Studies in Chapter 3 showed that these effects were also observed in animals that underwent extended (2-month) abstinence from cocaine self-administration. Since there were possible confounding variables such as increased age and extended time of microwire implantation for the 2-month group, appropriate controls were included in this experiment.
The ability of cocaine-associated stimuli to elicit drug-seeking even after years of abstinence is problematic for addicts who wish to remain drug-free. In Chapter 4 we show that activation of Acb neurons by cocaine-associated stimuli was enhanced following 1-month cocaine abstinence regardless of contingency of cue presentation or cocaine availability.

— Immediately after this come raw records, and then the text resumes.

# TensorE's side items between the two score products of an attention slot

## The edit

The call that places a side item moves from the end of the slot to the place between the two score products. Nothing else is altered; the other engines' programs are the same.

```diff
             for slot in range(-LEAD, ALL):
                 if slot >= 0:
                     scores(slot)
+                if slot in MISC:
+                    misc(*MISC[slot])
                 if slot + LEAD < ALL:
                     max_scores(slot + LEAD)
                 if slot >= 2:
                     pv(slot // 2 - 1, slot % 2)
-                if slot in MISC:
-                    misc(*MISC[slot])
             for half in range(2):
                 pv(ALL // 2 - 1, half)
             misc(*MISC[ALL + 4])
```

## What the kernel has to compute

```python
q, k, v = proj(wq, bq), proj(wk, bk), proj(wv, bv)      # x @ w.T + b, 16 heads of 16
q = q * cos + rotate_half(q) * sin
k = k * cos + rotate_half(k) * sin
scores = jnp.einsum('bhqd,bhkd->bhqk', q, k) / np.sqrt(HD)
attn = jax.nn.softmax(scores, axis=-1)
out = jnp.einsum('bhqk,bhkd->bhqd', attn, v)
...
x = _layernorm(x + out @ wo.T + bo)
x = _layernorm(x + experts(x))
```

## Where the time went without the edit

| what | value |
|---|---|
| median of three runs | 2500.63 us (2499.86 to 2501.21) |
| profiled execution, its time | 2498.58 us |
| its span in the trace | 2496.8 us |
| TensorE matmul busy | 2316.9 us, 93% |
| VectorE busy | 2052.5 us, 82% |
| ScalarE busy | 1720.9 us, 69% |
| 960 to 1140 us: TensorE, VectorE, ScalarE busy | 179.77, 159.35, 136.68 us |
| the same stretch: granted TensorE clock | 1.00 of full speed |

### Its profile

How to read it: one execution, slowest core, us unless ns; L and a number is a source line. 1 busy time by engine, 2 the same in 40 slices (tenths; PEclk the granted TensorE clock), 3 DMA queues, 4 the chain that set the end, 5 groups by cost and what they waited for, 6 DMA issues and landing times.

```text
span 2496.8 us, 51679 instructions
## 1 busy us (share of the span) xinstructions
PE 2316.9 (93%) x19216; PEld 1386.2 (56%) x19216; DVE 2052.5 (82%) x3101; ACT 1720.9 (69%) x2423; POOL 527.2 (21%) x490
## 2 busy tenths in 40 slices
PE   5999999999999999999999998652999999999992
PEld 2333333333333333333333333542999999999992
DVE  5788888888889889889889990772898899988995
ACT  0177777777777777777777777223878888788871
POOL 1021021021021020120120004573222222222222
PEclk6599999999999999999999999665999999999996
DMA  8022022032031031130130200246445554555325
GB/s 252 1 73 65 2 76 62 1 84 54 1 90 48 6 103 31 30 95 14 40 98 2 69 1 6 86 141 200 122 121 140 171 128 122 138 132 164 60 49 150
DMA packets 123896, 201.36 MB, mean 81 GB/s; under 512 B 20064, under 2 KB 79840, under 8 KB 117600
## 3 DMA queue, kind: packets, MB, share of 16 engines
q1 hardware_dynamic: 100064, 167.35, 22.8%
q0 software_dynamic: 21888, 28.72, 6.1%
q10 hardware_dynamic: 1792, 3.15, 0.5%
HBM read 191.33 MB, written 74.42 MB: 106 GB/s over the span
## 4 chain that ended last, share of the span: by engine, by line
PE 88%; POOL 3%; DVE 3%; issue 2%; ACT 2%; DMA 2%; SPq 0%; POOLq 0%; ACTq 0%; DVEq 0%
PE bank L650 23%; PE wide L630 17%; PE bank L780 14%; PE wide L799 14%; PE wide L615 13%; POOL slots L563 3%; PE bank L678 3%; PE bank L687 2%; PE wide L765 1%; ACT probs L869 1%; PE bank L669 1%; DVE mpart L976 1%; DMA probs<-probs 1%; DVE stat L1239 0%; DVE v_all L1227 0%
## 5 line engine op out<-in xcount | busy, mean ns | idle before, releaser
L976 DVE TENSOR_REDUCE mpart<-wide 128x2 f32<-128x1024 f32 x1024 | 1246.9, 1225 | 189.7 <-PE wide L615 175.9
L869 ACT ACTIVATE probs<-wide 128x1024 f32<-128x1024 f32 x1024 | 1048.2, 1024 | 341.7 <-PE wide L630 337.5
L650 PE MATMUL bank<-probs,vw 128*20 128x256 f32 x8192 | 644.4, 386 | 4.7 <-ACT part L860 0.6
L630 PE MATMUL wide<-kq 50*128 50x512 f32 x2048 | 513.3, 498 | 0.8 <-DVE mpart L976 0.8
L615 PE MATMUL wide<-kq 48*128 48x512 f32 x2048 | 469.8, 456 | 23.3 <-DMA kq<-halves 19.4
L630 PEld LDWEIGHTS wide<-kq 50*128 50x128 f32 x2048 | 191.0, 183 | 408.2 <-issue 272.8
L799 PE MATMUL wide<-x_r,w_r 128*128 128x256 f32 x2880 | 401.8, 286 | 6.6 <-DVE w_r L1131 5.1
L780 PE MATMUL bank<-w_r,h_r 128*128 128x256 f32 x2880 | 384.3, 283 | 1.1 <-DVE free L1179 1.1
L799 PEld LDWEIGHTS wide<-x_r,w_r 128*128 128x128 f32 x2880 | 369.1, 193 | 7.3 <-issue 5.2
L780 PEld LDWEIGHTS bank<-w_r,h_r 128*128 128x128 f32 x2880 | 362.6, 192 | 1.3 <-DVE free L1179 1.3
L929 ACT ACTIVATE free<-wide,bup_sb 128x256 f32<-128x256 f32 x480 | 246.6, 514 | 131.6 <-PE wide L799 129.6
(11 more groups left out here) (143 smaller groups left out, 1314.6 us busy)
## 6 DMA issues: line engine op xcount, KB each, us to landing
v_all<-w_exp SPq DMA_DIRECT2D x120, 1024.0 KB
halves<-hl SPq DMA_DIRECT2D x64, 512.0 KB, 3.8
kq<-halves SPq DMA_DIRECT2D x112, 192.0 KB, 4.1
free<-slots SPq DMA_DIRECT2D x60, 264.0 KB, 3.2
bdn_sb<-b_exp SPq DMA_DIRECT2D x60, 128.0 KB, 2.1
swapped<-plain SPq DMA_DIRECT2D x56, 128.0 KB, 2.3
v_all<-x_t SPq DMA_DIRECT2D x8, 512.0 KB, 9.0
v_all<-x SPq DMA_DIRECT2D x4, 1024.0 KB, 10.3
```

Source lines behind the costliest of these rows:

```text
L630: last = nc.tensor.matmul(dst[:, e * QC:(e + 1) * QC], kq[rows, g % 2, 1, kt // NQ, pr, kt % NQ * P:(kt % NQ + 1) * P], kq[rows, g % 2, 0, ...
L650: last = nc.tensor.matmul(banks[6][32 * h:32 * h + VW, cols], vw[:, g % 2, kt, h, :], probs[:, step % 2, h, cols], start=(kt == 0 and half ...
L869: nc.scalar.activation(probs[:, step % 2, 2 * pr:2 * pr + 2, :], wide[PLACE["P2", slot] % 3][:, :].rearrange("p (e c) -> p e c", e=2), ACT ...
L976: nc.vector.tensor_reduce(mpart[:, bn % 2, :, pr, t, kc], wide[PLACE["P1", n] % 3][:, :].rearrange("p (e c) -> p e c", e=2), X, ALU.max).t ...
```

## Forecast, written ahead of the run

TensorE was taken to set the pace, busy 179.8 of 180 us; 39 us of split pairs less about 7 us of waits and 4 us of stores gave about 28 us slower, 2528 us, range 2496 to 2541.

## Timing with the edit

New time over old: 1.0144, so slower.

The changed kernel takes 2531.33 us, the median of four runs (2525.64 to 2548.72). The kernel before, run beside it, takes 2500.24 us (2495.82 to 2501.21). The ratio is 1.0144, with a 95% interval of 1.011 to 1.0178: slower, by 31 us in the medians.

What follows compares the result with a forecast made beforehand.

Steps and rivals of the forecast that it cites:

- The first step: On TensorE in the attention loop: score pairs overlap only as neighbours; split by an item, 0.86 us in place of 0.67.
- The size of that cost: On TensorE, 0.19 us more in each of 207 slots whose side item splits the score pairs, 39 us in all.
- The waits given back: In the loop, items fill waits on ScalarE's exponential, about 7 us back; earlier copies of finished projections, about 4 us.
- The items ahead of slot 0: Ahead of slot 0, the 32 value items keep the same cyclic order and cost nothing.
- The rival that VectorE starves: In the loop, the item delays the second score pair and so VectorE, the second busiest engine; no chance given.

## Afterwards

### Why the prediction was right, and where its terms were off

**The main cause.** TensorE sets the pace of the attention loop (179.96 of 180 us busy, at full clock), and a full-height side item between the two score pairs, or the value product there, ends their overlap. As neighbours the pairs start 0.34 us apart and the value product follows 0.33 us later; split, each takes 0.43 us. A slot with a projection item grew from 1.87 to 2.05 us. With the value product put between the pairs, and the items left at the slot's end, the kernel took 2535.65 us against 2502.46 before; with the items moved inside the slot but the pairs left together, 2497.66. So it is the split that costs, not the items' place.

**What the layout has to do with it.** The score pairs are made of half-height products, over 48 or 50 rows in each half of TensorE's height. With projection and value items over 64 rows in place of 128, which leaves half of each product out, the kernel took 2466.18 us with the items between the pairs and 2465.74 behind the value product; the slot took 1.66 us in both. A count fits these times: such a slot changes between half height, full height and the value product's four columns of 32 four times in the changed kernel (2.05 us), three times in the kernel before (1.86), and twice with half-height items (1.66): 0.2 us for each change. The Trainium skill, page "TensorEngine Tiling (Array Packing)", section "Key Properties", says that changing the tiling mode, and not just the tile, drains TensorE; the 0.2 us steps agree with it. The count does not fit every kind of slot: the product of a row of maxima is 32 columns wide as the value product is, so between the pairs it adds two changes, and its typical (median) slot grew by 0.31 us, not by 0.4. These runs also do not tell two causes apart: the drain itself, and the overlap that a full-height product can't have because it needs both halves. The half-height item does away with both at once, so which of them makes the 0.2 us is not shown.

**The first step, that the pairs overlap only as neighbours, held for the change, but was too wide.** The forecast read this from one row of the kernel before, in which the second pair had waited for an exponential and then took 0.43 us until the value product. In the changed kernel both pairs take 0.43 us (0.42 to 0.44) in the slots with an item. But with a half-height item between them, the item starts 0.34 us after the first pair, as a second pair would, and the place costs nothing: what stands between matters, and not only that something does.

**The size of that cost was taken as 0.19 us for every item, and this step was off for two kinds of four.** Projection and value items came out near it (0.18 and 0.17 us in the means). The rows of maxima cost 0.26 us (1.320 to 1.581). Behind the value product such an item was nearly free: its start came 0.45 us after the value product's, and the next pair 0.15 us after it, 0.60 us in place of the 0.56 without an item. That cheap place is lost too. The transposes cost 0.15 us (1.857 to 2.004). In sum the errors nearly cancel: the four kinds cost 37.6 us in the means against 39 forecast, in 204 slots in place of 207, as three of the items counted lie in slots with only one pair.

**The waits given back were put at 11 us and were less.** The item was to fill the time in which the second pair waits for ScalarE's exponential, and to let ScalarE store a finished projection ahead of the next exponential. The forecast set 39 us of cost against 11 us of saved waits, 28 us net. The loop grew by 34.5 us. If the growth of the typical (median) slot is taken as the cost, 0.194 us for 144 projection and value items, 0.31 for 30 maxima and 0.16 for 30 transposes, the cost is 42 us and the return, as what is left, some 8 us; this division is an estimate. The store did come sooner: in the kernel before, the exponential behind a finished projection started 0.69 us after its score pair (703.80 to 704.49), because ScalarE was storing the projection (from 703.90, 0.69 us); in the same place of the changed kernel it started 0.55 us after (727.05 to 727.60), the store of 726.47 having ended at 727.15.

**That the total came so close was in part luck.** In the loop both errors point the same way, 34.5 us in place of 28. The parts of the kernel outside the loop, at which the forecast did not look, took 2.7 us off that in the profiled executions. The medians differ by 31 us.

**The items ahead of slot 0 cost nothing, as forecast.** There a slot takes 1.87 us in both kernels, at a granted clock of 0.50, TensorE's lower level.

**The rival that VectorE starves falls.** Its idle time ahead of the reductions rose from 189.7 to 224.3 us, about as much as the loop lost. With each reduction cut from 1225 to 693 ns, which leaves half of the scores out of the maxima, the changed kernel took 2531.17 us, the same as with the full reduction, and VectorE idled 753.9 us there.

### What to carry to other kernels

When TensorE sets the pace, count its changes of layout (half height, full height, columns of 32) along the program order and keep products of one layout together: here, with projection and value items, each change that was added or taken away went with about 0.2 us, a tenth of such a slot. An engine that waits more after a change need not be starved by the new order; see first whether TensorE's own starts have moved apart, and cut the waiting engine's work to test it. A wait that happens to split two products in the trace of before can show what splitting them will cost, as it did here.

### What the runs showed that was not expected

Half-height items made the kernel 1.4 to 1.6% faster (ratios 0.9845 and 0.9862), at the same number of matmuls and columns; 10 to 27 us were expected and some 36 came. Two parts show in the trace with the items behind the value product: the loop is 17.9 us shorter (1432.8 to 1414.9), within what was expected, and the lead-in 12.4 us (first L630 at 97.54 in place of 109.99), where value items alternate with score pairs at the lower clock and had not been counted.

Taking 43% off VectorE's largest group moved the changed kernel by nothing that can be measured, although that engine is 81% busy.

Taken together, our results show that 1- and 2-month abstinence from cocaine self-administration causes a dramatic increase in the number and strength of Acb neurons that encode cocaine-related information (Chapters 2 & 3), and that Acb neurons are more responsive to cocaine-associated cues following 1-month abstinence across multiple environmental contexts (Chapter 4). Overall, the present report highlights cellular changes in the Acb following cocaine abstinence that may represent one type of neuroadapation related to cocaine taking and abstinence from drug use underlying the inability of cocaine addicts to remain drug free.